In legal and policy work, adversarial red teaming uses AI as a skeptic rather than as an answer machine, working backward from worst-case scenarios to uncover vulnerabilities before they become problems. And in product development, Amazon’s PR/FAQ “working backwards” method flips the workflow entirely: teams write the press release and customer FAQ for a product before any development begins, forcing clarity on vision and constraints upfront.

These techniques share a common operational logic: use AI to provoke better questions, not just faster answers. Leaders who teach employees to work with AI in this way will find that the quality of AI-augmented thinking improves because the human doing the prompting has done the hard cognitive work first.

6. Embed Reflective Prompts and Cognitive Nudges in AI Tools
The design question that every leader should ask about AI tooling is “Does this keep our people thinking?” The most direct way to answer that question is to build reflective prompts into tools at the point of use so that instead of simply delivering an answer, the tool requires the user to think first. Several leaders called for AI models that actively surface levels of certainty, present counterarguments before a conclusion is accepted, and embed prompts such as “What assumptions are you making?" or require a brief human rationale before generating a recommendation.

These nudges serve a dual purpose. In the short term, they improve output quality by slowing down the unchallenged acceptance of AI-generated conclusions. Over time, they build employees’ meta-cognitive capacity—the ability to monitor their own thinking, recognize when they are offloading too readily, and deliberately re-engage their own judgment. The goal is that employees eventually internalize the prompt, asking “what am I missing?” before the tool asks it for them.

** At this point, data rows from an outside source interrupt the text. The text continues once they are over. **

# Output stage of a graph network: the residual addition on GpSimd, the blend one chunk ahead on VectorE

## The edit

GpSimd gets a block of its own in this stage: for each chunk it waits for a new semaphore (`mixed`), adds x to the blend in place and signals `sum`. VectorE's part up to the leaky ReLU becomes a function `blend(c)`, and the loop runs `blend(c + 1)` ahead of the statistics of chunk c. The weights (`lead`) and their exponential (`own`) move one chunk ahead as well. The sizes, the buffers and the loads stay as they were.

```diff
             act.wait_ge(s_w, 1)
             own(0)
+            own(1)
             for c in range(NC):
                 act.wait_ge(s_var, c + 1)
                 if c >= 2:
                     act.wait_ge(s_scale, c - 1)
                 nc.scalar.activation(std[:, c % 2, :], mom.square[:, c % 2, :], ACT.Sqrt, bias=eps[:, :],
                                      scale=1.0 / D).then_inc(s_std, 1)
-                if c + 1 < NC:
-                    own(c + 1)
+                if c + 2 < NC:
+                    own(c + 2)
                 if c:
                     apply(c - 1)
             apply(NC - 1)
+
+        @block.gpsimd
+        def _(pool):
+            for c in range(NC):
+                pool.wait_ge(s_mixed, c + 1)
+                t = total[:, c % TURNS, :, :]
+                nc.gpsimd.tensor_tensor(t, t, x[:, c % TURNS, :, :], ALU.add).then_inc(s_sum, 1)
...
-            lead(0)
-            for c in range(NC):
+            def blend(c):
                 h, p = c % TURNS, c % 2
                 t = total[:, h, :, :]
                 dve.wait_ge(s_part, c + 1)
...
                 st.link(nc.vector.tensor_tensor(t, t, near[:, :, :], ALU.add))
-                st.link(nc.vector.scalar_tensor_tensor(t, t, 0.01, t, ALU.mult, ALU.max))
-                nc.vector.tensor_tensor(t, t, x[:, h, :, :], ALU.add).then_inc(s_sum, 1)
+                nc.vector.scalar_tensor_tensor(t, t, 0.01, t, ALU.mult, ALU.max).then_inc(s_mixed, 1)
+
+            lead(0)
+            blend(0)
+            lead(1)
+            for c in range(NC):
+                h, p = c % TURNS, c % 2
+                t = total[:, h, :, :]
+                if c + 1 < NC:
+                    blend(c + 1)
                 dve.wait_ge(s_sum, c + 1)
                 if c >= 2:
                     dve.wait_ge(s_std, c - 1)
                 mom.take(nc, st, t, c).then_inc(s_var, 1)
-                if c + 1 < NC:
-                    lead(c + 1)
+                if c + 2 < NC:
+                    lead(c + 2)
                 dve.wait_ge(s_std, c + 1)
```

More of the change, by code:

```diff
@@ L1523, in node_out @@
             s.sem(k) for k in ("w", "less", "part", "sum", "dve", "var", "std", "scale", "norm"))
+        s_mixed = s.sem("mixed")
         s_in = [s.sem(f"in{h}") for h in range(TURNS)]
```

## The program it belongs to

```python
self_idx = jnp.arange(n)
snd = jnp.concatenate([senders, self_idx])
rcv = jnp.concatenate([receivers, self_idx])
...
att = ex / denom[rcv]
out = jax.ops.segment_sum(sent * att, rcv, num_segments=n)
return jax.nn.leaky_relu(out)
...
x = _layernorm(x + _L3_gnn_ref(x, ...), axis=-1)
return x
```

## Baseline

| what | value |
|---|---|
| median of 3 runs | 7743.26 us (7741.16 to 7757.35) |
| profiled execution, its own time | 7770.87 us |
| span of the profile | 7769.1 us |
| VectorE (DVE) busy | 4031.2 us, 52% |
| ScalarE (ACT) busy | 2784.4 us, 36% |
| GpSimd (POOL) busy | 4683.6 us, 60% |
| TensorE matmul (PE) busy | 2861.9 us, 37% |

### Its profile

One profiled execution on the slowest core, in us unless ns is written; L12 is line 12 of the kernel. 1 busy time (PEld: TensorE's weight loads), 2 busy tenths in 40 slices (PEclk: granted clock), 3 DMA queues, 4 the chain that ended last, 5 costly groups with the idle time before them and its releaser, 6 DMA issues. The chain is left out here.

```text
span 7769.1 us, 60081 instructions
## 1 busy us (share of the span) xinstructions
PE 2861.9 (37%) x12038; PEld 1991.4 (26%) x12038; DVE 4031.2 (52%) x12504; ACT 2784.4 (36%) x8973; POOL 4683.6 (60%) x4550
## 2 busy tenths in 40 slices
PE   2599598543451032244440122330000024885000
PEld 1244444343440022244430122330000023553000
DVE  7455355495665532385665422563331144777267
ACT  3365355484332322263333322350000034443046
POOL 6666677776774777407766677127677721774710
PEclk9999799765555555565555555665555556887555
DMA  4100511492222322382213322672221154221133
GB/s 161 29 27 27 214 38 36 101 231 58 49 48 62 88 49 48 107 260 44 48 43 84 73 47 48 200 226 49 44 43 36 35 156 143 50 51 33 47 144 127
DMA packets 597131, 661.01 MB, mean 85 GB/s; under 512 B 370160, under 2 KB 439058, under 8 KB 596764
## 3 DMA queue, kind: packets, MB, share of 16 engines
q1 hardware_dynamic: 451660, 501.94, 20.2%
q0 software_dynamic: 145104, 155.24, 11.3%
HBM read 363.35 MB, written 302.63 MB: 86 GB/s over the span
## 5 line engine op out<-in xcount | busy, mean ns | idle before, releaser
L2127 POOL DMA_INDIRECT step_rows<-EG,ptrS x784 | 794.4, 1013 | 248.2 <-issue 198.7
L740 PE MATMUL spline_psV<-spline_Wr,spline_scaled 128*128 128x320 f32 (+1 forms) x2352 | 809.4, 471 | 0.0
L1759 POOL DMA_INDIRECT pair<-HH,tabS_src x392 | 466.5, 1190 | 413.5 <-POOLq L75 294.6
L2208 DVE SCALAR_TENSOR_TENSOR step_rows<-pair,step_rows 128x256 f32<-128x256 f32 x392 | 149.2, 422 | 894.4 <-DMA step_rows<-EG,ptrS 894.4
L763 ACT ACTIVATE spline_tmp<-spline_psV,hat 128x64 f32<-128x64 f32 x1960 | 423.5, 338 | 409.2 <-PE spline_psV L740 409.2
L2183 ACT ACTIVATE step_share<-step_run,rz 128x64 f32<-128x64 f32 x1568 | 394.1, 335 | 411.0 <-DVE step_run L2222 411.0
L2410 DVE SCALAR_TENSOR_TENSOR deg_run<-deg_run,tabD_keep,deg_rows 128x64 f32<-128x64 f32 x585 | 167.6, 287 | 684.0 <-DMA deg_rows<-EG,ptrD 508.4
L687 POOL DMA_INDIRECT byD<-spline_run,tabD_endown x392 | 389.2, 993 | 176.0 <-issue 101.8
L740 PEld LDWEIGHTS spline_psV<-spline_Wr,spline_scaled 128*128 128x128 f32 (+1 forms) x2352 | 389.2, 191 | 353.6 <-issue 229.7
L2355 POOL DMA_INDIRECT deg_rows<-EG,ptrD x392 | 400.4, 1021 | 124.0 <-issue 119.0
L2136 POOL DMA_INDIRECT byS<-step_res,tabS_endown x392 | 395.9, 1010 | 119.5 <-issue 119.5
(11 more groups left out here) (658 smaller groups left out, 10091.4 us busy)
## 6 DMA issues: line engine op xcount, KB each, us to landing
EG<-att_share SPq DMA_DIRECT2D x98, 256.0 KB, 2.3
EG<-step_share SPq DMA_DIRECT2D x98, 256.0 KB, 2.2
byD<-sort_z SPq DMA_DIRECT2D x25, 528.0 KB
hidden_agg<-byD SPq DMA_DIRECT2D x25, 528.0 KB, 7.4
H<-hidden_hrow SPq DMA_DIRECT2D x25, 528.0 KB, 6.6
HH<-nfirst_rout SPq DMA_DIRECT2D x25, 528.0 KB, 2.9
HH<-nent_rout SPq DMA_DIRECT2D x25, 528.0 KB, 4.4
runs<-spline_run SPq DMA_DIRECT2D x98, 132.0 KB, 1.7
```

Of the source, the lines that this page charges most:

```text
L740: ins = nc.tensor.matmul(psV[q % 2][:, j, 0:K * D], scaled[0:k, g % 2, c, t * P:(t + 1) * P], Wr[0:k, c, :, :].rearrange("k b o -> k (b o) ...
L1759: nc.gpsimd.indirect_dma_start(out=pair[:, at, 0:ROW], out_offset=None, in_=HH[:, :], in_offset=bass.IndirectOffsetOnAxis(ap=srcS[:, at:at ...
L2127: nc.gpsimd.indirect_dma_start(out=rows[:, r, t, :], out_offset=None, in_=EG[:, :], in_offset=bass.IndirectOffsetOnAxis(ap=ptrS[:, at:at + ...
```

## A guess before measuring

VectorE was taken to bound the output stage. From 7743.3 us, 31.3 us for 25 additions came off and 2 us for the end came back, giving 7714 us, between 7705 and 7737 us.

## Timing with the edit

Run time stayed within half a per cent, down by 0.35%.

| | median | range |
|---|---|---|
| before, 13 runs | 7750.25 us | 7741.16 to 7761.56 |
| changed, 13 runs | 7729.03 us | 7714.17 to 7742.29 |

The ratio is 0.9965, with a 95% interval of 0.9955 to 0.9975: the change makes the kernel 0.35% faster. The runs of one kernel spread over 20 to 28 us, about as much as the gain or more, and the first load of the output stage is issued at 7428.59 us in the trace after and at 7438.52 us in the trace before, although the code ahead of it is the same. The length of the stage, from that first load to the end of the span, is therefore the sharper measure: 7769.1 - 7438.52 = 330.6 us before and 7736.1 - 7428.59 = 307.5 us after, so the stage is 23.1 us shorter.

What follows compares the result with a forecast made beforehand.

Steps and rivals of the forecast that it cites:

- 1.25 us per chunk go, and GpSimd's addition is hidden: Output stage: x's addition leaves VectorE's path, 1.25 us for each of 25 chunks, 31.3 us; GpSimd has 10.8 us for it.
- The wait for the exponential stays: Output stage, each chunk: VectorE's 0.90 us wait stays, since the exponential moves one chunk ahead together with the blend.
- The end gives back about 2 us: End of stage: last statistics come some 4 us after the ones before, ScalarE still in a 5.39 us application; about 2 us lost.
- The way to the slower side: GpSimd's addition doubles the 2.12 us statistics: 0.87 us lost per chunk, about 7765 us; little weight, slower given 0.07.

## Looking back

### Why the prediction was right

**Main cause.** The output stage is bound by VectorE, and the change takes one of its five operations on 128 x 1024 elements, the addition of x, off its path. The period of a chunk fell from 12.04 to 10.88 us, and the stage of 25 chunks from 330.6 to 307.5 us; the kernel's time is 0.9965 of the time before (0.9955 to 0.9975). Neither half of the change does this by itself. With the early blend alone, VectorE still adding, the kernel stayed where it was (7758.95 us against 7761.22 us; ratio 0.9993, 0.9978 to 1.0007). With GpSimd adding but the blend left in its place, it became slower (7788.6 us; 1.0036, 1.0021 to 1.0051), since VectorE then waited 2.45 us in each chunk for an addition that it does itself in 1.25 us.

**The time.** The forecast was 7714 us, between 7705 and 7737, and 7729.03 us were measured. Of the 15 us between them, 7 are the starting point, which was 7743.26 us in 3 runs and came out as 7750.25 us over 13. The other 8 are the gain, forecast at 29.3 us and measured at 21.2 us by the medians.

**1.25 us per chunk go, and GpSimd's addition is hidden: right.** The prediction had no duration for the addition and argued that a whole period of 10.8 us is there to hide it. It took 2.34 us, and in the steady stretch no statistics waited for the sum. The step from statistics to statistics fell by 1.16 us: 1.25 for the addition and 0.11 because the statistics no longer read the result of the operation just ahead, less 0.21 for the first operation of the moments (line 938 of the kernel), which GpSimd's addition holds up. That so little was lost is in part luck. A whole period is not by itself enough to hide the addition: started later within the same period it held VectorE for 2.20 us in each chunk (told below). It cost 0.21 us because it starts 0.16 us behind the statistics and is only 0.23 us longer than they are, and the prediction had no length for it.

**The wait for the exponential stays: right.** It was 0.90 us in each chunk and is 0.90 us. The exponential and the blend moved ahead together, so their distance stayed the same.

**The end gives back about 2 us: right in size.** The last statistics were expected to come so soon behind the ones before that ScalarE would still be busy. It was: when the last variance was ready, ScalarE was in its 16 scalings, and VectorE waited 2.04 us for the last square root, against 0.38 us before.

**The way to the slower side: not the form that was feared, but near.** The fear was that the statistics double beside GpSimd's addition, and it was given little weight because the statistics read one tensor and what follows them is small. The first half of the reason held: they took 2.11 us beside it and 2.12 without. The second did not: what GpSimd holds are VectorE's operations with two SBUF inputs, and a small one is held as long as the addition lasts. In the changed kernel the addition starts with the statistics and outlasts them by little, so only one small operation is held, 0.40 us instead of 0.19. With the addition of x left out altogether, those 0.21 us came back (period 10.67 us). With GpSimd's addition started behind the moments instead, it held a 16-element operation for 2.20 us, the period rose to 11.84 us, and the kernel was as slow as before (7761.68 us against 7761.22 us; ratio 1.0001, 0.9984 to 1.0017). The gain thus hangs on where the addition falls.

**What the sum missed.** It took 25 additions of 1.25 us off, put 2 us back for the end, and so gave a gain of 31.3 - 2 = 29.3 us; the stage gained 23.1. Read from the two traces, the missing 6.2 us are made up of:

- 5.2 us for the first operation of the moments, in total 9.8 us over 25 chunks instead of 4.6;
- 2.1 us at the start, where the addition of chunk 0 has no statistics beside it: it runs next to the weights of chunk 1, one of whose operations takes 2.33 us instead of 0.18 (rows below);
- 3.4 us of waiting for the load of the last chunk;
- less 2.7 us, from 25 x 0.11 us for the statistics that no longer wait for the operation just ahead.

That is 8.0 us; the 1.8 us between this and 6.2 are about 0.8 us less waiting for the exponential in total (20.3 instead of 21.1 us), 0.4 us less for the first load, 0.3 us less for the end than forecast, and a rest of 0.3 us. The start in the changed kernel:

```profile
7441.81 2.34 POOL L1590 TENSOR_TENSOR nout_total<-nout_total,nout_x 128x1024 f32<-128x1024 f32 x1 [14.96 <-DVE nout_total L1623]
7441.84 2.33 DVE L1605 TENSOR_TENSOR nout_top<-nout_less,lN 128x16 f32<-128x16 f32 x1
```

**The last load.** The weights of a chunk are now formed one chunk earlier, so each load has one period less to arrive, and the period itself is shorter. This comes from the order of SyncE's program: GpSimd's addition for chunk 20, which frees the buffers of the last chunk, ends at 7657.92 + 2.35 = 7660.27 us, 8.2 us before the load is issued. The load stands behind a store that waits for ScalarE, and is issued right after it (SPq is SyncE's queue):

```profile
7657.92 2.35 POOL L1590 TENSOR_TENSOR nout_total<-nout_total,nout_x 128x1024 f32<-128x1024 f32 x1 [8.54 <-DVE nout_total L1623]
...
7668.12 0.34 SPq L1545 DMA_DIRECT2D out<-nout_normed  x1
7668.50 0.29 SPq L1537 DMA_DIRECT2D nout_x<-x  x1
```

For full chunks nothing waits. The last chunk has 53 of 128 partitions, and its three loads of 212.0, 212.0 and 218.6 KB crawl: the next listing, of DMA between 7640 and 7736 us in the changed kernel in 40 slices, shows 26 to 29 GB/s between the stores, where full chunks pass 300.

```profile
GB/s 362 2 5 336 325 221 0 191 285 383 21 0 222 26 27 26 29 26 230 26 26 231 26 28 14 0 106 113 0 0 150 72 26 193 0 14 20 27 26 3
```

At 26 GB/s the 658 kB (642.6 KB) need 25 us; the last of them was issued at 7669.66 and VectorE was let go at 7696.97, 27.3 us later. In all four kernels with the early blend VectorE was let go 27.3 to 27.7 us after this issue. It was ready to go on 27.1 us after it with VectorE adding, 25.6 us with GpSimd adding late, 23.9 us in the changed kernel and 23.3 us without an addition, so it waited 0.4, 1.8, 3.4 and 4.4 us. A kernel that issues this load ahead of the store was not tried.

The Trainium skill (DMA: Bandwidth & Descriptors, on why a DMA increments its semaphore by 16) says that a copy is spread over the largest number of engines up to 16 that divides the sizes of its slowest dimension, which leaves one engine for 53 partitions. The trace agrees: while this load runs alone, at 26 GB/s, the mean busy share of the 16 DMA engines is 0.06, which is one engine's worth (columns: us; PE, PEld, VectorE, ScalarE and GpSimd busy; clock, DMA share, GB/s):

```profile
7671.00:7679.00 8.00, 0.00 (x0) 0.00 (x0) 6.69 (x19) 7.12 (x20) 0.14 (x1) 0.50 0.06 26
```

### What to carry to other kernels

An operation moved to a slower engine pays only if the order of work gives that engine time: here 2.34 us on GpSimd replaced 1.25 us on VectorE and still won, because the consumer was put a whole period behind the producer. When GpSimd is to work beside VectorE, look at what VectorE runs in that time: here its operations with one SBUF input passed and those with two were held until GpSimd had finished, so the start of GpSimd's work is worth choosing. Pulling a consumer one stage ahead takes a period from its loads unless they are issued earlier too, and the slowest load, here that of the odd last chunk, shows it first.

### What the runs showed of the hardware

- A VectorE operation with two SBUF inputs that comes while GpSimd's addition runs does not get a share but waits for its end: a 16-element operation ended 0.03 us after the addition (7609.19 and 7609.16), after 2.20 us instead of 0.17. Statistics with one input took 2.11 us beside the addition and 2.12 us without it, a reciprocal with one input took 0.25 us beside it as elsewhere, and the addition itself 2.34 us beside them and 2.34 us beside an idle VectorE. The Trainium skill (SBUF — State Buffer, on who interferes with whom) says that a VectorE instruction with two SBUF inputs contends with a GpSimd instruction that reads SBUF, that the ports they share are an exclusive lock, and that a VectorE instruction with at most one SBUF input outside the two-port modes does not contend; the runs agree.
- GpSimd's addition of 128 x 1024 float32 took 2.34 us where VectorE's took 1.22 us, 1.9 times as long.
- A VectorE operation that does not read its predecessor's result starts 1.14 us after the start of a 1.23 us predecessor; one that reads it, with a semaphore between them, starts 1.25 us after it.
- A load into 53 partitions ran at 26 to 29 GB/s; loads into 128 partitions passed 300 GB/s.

For example, a global information services tech company has deliberately designed in-house LLM-based tools to point users toward areas where they should apply their own judgment, rather than providing the solution directly. The prompt architecture itself is structured to provoke thinking, not replace it.

AI failure drills extend this logic further. Rather than simply teaching employees how to use AI well, some organizations are deliberately exposing them to AI behaving badly—introducing hallucinations, unexpected answers, and curveball questions into training modules to test how employees respond when AI behaves unpredictably. Exposure to AI failure, in controlled conditions, directly builds the habit of questioning outputs rather than accepting them.

Capability as a Competitive Advantage

The skills most at risk—judgment and decision making, problem understanding and framing, creative thinking, analysis and causal reasoning, and solution generation and evaluation—share a common vulnerability: they survive only through active use. The six strategies above are designed to protect those skills, ensuring that humans remain the originators of questions and judgment. Together, these strategies set the organizational conditions that govern AI use, redesign the daily mechanics of work, and ensure that the tools, rituals, and incentives within the environment itself actively build human capability.

But the response cannot stop at protecting the skills most at risk. Leaders should also invest deliberately in relatively protected skills, such as empathy and active listening; curiosity and lifelong learning; motivation and self-awareness; resilience, flexibility, and agility; and leadership and social influence. These skills are not merely durable. They are the organizational immune system through which the most vulnerable capabilities are sustained.

Human skills are not a fixed endowment. They are a renewable asset that atrophies without use and grows with deliberate practice. Leaders who recognize this and act on it now will find that managing distributed de-skilling is not just a risk mitigation exercise, but a source of sustained competitive advantage.